Stored items:
===============

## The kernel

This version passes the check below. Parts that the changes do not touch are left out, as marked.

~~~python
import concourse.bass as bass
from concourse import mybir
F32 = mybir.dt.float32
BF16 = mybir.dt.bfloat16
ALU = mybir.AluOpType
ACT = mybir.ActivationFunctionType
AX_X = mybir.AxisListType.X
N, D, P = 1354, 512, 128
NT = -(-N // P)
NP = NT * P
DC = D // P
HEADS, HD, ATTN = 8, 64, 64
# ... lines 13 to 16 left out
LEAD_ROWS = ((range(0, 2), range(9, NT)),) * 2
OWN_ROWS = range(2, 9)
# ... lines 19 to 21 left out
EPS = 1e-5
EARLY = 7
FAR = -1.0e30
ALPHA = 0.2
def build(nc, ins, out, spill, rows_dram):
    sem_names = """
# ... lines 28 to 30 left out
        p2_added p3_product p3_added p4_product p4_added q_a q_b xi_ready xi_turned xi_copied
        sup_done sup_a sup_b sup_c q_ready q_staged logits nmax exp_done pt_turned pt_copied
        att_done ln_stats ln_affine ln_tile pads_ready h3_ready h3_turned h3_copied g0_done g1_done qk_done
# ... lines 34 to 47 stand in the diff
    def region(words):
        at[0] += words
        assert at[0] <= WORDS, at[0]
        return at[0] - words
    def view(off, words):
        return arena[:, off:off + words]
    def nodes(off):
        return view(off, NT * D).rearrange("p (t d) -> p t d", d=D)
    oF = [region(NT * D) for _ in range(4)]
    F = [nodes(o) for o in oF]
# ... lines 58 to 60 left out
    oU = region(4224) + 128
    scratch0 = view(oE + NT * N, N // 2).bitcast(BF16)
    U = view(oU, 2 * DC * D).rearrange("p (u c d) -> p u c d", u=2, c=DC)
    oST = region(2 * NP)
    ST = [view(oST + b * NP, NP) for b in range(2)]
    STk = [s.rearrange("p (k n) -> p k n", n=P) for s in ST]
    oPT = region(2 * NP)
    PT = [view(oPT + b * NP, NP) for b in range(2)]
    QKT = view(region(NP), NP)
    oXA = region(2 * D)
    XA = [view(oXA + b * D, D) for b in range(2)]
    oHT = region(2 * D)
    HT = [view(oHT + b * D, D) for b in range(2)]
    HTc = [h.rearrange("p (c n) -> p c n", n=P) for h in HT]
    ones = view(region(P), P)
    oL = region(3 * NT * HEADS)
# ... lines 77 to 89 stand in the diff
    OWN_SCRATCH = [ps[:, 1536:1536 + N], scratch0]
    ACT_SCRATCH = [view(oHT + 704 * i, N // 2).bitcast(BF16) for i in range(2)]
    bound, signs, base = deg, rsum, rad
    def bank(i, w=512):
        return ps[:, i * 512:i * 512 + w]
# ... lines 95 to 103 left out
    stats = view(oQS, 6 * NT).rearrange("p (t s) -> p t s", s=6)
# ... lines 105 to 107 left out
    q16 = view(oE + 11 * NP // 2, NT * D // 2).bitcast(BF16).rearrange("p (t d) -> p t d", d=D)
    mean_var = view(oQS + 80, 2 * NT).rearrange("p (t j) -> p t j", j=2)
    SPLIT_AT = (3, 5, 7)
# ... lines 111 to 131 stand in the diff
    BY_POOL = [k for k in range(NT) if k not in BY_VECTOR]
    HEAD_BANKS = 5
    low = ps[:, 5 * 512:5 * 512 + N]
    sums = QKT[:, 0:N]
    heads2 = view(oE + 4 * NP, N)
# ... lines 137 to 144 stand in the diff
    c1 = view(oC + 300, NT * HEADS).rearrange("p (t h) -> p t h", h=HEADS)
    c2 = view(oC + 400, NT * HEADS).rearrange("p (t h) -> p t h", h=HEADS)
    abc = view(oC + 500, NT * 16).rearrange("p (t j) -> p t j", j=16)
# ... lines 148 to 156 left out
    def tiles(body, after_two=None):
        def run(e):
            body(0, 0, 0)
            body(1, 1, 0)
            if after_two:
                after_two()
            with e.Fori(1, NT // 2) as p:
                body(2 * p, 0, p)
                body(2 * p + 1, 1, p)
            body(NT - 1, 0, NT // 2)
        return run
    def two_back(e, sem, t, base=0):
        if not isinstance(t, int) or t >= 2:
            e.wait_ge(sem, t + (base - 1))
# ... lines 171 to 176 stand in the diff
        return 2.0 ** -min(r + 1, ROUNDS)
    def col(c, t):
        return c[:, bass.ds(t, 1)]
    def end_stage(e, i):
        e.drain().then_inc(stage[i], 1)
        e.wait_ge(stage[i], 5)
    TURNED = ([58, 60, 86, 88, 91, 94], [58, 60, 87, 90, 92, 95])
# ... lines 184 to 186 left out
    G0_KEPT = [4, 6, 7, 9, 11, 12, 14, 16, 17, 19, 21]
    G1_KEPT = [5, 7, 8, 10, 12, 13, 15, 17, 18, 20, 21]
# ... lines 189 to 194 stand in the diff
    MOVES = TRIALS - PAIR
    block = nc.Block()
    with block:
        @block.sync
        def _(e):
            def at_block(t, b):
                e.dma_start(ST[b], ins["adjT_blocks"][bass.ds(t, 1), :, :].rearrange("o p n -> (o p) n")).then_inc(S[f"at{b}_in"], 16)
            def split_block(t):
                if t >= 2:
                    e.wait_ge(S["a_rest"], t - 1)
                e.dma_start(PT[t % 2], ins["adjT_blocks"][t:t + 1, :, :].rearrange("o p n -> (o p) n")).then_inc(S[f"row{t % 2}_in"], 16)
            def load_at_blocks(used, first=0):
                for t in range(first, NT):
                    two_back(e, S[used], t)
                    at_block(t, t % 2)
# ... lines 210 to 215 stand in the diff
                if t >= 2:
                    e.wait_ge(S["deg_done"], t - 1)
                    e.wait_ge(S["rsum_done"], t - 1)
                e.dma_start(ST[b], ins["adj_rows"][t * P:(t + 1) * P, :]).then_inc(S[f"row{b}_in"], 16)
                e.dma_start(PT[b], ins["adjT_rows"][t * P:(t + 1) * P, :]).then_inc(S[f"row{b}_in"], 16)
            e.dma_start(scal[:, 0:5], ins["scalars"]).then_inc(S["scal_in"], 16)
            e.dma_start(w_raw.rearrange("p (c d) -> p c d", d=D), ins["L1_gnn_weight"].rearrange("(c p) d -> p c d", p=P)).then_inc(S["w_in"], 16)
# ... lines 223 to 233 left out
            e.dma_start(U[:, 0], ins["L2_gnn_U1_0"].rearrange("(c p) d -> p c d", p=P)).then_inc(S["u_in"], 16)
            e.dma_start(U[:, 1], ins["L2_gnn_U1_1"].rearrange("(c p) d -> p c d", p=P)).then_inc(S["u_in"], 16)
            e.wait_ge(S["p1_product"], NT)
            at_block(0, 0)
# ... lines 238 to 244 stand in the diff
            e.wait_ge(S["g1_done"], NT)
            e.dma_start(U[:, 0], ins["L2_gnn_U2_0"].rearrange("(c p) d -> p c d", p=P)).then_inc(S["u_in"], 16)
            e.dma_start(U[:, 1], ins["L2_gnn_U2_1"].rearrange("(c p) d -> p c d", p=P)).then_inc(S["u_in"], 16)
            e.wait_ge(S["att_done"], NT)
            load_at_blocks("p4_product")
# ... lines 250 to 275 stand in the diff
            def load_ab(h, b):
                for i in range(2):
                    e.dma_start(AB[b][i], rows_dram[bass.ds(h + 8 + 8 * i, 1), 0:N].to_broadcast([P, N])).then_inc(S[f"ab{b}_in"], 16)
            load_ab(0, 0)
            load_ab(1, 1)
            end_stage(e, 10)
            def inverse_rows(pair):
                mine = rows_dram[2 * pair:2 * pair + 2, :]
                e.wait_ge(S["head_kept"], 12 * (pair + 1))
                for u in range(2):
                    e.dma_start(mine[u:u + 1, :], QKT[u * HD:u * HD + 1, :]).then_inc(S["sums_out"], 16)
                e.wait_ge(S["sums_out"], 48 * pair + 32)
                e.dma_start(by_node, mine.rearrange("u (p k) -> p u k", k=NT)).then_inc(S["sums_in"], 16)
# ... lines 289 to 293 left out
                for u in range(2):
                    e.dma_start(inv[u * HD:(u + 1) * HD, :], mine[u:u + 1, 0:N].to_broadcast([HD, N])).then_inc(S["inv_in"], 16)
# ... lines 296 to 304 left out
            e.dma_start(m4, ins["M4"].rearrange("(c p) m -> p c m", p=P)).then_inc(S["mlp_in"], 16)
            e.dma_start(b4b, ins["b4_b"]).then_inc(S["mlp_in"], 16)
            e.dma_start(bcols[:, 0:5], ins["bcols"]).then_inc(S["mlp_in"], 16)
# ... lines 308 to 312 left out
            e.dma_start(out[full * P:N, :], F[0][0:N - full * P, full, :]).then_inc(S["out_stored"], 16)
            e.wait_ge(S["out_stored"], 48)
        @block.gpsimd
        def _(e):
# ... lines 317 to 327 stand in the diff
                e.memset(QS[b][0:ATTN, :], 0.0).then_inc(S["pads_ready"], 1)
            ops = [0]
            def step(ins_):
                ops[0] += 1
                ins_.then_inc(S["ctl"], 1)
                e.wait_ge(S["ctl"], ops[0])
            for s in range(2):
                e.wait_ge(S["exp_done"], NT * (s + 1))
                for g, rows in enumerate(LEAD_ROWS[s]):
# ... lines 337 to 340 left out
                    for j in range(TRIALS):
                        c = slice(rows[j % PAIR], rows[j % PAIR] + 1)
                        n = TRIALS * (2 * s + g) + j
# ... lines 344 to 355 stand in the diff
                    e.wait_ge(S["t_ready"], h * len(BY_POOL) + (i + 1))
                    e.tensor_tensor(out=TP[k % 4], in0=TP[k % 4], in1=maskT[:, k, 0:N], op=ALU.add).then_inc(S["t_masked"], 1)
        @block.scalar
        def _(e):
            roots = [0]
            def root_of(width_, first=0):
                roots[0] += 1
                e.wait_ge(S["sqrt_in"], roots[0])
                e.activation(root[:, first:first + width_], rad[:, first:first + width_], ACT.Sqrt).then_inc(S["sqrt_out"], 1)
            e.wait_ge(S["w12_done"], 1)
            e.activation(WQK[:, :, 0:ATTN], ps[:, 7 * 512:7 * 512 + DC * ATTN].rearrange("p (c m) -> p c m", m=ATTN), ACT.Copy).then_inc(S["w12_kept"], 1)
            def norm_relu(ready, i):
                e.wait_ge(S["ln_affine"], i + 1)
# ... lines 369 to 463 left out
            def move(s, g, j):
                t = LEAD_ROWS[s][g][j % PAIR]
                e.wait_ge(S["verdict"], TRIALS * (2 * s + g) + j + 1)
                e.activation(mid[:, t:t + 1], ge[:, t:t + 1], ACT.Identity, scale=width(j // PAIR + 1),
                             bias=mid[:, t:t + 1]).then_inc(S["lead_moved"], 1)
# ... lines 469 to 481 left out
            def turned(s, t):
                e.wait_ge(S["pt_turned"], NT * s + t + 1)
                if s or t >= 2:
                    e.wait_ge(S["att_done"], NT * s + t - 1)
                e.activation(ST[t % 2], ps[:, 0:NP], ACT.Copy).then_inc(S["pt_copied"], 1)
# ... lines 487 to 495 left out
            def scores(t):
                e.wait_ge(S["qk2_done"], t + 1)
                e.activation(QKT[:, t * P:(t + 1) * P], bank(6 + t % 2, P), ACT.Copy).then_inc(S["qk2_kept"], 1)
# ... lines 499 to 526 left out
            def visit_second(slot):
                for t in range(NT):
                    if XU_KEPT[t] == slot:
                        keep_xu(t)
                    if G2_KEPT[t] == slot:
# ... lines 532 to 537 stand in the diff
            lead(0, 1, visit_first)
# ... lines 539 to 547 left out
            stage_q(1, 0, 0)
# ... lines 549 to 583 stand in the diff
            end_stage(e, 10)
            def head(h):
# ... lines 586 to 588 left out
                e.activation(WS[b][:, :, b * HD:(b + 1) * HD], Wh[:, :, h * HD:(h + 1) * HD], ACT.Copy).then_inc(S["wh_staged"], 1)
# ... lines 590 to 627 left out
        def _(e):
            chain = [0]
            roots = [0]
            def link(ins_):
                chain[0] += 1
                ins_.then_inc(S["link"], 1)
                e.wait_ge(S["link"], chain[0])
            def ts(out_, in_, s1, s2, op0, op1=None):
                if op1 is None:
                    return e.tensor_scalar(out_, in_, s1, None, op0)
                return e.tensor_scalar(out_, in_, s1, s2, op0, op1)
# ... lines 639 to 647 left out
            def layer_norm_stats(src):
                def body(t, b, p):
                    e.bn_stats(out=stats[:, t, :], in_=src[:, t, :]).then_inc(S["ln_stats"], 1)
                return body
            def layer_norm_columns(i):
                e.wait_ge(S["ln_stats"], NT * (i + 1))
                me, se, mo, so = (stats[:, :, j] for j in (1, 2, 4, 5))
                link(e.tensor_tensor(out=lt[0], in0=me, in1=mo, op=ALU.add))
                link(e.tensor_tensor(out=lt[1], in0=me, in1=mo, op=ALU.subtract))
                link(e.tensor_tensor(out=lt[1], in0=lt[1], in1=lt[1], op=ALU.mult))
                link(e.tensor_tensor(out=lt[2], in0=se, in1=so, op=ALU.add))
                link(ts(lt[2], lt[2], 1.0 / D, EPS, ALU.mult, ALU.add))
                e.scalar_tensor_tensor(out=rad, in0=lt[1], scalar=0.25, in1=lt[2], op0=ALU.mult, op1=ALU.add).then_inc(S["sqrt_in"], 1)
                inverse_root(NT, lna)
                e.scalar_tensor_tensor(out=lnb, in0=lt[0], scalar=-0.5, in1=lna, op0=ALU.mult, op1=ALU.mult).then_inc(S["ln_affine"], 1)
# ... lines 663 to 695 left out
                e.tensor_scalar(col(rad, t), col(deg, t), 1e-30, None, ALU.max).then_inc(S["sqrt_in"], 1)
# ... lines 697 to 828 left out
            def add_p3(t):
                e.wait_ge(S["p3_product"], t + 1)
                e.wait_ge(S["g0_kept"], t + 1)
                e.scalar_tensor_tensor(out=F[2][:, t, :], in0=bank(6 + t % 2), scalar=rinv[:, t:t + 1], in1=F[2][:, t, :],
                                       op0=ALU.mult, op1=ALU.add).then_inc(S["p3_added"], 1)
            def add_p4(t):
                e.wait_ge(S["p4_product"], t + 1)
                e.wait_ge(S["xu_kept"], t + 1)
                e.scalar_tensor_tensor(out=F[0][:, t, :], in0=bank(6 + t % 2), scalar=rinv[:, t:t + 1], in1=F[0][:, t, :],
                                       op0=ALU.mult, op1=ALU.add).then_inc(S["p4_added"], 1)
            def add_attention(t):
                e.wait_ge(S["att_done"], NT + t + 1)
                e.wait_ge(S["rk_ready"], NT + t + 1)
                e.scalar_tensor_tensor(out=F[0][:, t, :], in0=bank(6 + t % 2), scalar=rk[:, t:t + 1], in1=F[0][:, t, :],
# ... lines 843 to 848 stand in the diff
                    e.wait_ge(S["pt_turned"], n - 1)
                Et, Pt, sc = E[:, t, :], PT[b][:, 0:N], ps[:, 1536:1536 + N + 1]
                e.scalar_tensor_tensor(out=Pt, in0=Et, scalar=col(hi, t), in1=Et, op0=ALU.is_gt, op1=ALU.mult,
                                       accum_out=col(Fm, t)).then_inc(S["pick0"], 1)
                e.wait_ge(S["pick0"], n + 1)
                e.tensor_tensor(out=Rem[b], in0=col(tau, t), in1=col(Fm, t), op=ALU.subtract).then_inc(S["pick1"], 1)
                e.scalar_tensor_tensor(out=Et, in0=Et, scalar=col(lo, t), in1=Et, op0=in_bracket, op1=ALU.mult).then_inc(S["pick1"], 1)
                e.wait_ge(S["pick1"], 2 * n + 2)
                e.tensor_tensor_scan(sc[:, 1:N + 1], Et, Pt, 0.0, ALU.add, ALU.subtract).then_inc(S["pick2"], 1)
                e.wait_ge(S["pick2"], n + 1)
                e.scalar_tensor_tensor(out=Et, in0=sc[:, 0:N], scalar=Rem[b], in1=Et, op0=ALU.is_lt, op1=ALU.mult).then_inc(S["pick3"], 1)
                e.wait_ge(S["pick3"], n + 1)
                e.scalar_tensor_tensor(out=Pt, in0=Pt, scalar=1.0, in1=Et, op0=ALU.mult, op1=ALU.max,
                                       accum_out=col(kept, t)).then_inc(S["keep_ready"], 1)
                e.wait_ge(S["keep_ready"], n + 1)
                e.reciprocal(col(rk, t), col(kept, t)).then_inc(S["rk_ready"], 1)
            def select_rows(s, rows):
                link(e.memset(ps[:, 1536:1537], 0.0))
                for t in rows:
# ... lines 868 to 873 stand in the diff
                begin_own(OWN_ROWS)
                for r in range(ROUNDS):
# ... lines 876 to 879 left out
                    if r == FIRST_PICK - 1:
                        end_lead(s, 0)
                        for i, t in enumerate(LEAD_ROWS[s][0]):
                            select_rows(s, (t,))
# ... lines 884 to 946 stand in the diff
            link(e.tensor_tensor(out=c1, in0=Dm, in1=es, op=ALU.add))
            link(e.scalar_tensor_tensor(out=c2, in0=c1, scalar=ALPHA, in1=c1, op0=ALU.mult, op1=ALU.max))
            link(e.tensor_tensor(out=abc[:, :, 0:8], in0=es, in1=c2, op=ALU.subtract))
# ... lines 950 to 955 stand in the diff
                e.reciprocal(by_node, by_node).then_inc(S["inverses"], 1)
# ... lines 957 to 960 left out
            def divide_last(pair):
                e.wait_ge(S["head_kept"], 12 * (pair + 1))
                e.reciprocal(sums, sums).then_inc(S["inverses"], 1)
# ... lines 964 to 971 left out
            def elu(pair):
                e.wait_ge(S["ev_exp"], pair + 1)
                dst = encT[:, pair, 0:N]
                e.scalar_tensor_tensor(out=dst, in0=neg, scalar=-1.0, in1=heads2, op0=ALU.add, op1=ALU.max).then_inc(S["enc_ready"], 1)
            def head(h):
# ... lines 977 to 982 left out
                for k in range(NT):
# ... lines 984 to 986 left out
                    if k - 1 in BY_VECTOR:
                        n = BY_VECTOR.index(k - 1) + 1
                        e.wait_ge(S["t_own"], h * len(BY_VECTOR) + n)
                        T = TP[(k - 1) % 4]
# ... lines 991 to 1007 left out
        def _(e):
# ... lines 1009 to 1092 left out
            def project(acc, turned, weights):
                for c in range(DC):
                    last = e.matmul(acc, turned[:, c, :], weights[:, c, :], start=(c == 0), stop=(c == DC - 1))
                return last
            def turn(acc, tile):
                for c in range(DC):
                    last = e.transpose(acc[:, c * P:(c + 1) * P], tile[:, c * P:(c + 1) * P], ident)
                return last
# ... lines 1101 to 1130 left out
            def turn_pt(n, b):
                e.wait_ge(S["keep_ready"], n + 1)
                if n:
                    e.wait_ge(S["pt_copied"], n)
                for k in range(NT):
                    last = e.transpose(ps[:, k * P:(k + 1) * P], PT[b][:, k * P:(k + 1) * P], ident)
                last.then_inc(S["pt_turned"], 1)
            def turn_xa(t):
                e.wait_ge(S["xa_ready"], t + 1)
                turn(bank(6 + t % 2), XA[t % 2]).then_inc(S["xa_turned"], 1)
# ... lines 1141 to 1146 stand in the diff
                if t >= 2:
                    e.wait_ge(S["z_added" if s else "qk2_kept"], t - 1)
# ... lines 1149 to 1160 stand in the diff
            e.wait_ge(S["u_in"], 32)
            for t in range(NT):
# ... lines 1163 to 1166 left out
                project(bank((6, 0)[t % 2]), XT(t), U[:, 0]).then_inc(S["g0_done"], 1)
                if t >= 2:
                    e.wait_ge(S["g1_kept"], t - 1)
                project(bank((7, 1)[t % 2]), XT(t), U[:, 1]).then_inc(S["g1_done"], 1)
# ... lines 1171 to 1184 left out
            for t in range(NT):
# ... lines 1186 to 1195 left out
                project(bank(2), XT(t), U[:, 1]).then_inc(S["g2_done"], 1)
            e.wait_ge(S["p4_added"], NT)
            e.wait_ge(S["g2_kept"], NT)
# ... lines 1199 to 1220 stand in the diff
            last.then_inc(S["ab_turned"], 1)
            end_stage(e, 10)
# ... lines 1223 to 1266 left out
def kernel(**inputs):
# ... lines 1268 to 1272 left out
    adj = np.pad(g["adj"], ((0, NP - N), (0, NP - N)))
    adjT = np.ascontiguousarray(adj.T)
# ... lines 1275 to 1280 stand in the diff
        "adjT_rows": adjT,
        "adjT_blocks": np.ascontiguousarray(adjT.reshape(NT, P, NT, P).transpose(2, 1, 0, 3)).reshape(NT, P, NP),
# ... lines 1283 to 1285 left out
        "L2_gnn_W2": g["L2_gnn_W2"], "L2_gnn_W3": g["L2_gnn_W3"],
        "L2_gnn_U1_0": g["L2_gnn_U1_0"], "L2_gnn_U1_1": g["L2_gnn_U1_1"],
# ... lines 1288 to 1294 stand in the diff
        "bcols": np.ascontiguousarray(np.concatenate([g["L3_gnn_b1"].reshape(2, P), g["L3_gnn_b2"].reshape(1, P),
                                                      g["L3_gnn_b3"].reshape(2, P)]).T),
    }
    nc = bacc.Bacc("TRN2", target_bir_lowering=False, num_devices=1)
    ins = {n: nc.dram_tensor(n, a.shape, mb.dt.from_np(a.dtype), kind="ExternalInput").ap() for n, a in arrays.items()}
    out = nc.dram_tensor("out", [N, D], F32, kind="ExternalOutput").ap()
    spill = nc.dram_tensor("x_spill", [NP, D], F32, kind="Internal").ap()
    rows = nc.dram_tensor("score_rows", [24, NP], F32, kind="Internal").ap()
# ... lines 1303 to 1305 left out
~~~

===============

## [TASK]
All that belongs in the answer is the lines from the start of the entries above through the line containing "sup_done sup_a sup_b", each given exactly.

## [RESPONSE TO THE EXERCISE]
## The kernel

This version passes the check below. Parts that the changes do not touch are left out, as marked.

~~~python
import concourse.bass as bass
from concourse import mybir
F32 = mybir.dt.float32
BF16 = mybir.dt.bfloat16
ALU = mybir.AluOpType
ACT = mybir.ActivationFunctionType
AX_X = mybir.AxisListType.X
N, D, P = 1354, 512, 128
NT = -(-N // P)
NP = NT * P
DC = D // P
HEADS, HD, ATTN = 8, 64, 64
# ... lines 13 to 16 left out
LEAD_ROWS = ((range(0, 2), range(9, NT)),) * 2
OWN_ROWS = range(2, 9)
# ... lines 19 to 21 left out
EPS = 1e-5
EARLY = 7
FAR = -1.0e30
ALPHA = 0.2
def build(nc, ins, out, spill, rows_dram):
    sem_names = """
# ... lines 28 to 30 left out
        p2_added p3_product p3_added p4_product p4_added q_a q_b xi_ready xi_turned xi_copied
        sup_done sup_a sup_b sup_c q_ready q_staged logits nmax exp_done pt_turned pt_copied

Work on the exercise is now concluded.